## TASK OBJECTIVE
Your job is to report every line of the entries that has "touches".

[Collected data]
========================================================================

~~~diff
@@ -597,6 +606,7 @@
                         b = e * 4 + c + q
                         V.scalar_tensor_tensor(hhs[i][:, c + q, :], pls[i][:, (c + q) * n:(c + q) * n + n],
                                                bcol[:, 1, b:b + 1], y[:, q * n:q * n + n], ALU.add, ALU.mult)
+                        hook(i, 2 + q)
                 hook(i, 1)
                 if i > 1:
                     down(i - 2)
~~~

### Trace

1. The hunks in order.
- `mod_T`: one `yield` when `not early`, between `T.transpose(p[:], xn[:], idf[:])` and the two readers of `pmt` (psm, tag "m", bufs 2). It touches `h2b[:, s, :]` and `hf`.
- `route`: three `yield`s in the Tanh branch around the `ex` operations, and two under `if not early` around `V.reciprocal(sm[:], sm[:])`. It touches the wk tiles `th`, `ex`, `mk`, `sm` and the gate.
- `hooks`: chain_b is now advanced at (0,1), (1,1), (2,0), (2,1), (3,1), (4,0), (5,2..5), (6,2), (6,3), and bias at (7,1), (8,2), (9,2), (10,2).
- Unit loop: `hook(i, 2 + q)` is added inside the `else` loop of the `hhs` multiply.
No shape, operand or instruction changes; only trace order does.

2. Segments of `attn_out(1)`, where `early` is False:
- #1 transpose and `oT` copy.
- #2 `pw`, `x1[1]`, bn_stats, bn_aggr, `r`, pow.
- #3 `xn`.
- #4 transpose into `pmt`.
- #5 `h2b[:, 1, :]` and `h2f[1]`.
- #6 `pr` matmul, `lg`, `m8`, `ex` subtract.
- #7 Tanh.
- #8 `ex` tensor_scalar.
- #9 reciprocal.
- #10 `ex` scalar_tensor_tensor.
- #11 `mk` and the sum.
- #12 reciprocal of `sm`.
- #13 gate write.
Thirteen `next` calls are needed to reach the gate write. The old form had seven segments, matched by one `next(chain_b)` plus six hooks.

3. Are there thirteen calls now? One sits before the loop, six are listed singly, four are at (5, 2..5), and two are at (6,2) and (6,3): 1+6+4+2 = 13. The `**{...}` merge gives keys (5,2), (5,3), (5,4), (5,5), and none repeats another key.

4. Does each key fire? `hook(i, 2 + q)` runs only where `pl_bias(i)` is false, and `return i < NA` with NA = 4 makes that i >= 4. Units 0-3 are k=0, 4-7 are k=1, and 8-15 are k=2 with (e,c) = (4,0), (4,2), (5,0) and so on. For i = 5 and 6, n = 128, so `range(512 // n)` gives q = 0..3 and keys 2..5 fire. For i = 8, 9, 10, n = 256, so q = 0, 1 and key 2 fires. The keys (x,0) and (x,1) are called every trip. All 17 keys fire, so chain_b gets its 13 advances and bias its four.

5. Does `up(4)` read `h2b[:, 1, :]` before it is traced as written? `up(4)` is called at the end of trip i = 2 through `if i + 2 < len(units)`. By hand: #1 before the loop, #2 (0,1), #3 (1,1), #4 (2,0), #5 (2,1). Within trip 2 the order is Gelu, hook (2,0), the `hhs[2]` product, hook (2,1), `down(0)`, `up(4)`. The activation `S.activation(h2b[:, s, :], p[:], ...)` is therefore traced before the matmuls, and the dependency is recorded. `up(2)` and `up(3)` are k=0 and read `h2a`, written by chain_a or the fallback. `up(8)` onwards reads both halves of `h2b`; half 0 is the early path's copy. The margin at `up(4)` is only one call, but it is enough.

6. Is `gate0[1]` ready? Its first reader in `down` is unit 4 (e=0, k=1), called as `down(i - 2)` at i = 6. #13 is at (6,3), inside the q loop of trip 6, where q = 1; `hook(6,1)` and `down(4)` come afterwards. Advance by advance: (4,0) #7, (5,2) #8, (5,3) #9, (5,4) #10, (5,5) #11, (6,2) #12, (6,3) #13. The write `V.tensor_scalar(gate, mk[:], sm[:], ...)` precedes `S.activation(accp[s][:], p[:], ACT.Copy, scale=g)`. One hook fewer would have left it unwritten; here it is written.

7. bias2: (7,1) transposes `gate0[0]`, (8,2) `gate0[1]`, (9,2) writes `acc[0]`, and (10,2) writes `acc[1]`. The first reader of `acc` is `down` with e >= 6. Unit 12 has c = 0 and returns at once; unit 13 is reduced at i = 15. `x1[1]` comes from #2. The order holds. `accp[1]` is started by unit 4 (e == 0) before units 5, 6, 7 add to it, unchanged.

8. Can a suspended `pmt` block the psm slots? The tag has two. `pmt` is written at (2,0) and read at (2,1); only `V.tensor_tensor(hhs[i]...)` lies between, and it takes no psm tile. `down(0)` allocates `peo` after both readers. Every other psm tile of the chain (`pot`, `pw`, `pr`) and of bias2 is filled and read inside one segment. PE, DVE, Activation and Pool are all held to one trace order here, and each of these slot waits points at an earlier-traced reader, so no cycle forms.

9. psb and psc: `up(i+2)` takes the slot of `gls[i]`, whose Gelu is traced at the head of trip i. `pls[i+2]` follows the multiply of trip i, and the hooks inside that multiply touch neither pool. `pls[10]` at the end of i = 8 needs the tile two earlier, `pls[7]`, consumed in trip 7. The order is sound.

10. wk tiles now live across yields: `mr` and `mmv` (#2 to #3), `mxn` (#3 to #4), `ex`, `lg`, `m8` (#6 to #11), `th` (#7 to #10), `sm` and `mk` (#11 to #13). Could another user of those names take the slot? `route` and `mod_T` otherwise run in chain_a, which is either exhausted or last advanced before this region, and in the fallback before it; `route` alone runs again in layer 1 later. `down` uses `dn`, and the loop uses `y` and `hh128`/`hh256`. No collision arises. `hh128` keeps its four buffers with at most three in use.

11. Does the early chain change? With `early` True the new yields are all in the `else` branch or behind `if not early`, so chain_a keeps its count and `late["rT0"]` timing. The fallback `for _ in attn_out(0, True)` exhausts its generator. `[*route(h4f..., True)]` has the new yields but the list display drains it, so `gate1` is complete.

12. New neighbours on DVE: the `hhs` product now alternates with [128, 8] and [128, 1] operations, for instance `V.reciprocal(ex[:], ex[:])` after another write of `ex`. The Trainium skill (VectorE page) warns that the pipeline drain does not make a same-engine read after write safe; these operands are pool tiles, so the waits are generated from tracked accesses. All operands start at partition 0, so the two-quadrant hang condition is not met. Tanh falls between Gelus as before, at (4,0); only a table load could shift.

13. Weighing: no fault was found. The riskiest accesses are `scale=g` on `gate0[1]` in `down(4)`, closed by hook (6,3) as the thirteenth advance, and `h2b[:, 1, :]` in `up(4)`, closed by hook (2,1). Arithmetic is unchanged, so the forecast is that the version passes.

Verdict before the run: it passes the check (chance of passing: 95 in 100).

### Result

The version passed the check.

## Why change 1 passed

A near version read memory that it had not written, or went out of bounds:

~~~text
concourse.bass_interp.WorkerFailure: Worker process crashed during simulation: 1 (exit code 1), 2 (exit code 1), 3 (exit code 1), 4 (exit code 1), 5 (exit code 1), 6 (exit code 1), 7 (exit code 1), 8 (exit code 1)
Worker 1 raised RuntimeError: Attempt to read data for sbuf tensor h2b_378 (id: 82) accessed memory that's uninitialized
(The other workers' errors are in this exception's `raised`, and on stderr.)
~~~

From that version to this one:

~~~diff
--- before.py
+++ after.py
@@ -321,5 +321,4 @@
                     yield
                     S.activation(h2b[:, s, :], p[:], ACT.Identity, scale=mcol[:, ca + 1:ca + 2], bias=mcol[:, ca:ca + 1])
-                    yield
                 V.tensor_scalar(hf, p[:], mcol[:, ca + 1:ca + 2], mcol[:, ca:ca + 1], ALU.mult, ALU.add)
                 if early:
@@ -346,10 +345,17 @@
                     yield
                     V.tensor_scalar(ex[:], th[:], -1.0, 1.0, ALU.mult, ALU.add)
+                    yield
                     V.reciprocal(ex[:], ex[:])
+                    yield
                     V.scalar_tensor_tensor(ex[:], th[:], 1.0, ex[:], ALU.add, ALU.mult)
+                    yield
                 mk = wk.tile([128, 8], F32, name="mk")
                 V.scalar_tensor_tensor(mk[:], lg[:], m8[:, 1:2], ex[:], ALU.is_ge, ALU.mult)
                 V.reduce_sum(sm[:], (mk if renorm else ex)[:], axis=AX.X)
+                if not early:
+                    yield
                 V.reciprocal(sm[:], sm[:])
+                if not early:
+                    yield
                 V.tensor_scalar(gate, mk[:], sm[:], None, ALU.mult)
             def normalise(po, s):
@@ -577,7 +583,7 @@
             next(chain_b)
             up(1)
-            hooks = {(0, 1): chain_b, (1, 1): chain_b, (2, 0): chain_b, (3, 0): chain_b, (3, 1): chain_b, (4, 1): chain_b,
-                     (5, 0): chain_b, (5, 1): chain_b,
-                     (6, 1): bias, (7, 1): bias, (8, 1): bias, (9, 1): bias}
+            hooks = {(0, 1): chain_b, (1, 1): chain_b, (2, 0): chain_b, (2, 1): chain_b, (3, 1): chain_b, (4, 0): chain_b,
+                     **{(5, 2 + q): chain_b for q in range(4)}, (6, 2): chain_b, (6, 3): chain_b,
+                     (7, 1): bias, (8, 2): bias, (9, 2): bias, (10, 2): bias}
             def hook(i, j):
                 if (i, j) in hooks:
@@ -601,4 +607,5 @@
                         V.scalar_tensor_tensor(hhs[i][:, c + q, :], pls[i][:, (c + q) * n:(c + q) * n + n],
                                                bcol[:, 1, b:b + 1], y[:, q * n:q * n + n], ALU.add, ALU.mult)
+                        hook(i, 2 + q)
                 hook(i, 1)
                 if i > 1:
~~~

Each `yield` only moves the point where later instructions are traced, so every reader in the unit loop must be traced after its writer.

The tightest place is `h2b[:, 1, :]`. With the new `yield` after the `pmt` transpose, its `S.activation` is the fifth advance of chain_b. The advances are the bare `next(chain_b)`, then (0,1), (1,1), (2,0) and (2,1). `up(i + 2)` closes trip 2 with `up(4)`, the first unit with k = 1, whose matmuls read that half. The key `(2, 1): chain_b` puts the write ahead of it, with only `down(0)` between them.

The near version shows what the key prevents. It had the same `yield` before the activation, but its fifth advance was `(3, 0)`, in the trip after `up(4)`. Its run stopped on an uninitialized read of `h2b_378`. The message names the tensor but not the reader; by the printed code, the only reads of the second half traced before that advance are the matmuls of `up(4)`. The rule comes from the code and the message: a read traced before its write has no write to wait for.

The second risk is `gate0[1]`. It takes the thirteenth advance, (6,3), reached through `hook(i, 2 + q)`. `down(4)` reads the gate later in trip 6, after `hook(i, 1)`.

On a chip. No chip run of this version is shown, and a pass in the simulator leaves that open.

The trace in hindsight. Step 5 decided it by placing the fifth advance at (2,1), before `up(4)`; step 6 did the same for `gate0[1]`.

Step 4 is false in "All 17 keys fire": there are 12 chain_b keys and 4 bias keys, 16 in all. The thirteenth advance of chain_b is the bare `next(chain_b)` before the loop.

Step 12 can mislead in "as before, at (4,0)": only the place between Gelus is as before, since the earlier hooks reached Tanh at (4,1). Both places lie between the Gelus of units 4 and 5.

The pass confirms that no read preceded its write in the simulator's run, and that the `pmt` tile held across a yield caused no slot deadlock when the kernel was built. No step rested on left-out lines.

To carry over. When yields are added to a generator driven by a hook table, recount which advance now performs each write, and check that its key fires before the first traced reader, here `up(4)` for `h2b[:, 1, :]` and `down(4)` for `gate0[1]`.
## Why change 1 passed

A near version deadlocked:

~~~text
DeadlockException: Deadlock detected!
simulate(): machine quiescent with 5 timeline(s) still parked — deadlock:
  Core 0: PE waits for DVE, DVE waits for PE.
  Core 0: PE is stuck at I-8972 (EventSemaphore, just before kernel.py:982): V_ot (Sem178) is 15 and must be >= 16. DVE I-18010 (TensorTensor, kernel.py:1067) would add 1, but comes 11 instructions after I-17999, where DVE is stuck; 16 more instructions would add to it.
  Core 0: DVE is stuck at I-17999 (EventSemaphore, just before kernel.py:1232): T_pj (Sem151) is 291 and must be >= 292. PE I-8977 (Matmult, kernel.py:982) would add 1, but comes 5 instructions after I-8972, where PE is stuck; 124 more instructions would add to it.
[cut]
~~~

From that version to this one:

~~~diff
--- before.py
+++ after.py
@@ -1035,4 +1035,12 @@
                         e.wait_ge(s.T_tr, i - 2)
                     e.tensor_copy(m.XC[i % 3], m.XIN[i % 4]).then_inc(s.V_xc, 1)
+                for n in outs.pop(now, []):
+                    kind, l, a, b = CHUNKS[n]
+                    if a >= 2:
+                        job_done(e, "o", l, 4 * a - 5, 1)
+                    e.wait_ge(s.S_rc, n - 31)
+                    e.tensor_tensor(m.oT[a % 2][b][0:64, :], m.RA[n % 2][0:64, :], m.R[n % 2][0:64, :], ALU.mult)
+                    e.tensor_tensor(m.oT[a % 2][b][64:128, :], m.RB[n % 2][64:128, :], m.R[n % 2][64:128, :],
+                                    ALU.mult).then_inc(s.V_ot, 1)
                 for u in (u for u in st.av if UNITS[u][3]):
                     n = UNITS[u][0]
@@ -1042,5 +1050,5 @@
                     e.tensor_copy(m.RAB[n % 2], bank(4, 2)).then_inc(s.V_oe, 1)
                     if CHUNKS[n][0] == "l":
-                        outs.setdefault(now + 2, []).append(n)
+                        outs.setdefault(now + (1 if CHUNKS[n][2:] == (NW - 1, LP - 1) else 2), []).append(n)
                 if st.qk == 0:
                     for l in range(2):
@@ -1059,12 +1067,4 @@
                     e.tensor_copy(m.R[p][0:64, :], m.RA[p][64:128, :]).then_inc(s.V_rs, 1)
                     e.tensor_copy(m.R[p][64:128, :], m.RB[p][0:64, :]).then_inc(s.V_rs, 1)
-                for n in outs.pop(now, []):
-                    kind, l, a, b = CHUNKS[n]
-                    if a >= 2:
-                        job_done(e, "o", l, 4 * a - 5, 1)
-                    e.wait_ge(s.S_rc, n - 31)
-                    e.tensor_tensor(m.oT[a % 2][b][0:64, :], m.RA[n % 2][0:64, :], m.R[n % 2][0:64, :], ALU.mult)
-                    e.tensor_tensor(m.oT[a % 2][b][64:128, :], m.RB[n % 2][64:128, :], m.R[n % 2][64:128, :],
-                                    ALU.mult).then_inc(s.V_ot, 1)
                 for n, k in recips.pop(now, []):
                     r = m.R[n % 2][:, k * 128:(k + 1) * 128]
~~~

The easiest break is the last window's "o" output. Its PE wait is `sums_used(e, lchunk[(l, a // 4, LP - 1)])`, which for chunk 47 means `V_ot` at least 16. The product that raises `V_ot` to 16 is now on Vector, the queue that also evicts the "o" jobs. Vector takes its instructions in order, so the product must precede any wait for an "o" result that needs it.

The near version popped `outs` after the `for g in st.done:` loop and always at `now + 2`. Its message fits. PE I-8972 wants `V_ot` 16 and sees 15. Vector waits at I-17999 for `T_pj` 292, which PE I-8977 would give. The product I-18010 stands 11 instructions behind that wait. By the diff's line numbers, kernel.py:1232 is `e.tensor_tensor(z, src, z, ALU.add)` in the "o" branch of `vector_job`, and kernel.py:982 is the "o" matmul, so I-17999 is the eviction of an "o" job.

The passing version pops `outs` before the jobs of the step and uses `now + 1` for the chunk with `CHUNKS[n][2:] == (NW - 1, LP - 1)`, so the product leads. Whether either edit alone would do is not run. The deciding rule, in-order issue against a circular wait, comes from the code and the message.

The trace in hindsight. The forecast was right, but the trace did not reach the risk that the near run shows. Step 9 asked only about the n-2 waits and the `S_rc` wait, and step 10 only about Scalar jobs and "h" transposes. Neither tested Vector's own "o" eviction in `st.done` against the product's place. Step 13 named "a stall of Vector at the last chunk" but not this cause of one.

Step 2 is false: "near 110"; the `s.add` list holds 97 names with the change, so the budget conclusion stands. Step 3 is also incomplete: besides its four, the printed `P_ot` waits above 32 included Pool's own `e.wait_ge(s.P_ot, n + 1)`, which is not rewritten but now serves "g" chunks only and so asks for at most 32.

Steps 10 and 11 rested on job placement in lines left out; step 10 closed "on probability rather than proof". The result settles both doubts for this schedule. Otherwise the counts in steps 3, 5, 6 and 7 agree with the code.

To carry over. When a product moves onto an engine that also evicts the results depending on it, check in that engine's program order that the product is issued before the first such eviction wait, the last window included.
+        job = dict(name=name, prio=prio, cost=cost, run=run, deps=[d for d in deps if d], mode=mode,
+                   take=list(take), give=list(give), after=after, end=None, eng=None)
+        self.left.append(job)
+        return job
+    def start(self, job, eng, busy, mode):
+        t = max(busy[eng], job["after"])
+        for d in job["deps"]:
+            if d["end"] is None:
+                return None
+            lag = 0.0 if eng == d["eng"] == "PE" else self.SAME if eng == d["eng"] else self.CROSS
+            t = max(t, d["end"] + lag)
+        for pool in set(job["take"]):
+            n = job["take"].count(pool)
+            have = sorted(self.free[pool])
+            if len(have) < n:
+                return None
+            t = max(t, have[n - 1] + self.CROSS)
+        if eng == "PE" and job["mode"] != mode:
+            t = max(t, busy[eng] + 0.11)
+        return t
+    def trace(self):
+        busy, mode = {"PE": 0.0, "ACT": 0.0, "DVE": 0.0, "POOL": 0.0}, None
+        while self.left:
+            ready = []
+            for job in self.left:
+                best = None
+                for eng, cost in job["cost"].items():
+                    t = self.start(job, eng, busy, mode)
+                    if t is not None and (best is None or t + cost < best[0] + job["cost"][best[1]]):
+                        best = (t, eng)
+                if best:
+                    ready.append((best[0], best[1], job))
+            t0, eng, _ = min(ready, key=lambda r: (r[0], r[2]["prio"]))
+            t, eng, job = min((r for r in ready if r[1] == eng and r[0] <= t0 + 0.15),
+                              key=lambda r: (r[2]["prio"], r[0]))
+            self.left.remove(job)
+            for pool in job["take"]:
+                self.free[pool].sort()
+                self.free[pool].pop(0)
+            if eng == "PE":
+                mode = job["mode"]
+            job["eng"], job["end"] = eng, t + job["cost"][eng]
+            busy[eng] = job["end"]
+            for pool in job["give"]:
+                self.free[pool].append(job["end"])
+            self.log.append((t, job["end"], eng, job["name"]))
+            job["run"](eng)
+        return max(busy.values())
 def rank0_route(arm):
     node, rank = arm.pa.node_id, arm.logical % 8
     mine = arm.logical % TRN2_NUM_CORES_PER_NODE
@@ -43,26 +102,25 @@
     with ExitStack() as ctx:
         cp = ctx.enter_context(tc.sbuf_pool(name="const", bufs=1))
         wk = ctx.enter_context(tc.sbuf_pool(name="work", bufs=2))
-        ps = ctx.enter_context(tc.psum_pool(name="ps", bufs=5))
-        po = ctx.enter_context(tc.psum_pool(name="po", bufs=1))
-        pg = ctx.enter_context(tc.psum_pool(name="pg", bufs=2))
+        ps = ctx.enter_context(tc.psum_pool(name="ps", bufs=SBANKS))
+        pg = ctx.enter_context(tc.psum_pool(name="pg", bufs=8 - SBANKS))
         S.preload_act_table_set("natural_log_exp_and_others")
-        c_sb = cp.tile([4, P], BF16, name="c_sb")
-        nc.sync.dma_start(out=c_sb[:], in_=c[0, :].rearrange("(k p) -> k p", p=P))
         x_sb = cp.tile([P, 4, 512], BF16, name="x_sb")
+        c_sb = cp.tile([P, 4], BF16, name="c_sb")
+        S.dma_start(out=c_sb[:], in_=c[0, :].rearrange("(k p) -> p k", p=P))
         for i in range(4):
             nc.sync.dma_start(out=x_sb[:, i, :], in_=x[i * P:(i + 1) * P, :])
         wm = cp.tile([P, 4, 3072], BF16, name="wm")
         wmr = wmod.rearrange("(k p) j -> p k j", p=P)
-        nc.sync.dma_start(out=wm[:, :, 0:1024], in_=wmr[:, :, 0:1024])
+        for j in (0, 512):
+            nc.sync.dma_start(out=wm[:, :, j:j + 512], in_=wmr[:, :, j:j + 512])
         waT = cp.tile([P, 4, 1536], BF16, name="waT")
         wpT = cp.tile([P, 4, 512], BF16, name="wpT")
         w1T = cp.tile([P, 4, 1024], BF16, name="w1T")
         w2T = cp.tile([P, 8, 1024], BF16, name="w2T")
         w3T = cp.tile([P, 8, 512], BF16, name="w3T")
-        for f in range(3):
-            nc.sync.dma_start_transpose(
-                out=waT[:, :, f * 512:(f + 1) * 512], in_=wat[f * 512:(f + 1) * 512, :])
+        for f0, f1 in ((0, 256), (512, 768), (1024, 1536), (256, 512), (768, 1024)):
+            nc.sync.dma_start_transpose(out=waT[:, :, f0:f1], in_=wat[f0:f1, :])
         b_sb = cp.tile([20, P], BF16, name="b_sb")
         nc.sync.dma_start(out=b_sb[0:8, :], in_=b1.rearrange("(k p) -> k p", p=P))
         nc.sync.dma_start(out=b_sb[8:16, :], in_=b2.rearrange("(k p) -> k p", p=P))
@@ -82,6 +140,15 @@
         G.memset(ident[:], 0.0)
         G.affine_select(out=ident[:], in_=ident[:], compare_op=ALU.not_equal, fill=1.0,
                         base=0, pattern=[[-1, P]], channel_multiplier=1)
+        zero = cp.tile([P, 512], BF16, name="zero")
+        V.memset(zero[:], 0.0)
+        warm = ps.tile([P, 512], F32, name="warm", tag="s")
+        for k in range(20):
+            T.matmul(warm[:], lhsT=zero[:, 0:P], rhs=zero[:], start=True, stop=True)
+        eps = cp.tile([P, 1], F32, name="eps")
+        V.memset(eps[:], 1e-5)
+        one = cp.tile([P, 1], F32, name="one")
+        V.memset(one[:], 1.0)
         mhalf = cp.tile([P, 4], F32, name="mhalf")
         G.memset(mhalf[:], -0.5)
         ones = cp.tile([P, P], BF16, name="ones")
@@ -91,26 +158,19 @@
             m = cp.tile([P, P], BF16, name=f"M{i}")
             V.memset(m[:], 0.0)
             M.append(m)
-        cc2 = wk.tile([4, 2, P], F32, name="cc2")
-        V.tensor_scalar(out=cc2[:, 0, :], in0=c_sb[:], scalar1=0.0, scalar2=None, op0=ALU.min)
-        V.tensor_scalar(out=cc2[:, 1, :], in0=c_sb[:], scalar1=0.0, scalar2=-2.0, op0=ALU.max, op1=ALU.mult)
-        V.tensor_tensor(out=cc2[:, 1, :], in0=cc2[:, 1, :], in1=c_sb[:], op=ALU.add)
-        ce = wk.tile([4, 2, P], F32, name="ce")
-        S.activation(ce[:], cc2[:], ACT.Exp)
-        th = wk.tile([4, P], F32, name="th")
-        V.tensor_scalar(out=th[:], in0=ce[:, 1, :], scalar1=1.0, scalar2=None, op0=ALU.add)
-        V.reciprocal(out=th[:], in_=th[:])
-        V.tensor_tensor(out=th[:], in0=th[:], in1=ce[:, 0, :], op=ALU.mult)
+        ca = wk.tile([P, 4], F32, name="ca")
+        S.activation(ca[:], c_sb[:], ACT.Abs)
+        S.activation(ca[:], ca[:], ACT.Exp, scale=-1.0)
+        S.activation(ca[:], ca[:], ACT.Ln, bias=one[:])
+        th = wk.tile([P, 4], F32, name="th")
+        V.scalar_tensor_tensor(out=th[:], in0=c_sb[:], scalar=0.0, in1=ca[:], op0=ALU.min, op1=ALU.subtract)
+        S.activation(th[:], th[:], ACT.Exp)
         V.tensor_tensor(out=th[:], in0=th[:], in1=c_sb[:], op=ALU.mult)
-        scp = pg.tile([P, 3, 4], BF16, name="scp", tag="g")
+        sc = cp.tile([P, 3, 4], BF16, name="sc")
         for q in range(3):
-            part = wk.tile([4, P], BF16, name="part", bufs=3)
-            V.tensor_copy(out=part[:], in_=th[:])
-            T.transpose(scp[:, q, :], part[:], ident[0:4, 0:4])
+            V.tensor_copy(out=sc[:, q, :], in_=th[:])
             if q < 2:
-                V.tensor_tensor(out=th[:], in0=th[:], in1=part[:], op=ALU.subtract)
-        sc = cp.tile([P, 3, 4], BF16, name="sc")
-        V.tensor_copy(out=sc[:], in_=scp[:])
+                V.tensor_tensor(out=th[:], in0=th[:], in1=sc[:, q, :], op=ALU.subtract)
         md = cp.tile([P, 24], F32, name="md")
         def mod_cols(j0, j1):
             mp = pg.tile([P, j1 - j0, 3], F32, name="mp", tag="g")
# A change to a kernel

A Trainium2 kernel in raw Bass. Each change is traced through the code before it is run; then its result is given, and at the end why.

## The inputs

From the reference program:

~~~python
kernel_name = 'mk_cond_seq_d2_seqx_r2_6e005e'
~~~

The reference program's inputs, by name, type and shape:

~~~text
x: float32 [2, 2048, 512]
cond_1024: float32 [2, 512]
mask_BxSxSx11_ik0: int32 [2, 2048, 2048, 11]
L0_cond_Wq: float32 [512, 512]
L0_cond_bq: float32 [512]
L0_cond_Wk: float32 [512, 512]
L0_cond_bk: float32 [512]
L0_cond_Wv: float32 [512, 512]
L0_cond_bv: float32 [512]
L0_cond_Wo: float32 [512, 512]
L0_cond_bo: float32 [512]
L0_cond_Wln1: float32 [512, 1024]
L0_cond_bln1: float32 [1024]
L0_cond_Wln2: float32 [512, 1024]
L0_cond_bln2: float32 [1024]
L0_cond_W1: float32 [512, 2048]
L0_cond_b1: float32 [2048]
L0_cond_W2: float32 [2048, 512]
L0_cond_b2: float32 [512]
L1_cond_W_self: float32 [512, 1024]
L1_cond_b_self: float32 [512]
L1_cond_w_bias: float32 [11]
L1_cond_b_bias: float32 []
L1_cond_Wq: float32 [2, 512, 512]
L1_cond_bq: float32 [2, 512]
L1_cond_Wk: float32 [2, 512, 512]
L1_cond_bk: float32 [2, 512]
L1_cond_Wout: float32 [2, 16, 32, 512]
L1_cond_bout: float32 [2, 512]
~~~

========================================================================

## FINAL ANSWER
- `mod_T`: one `yield` when `not early`, between `T.transpose(p[:], xn[:], idf[:])` and the two readers of `pmt` (psm, tag "m", bufs 2). It touches `h2b[:, s, :]` and `hf`.
- `route`: three `yield`s in the Tanh branch around the `ex` operations, and two under `if not early` around `V.reciprocal(sm[:], sm[:])`. It touches the wk tiles `th`, `ex`, `mk`, `sm` and the gate.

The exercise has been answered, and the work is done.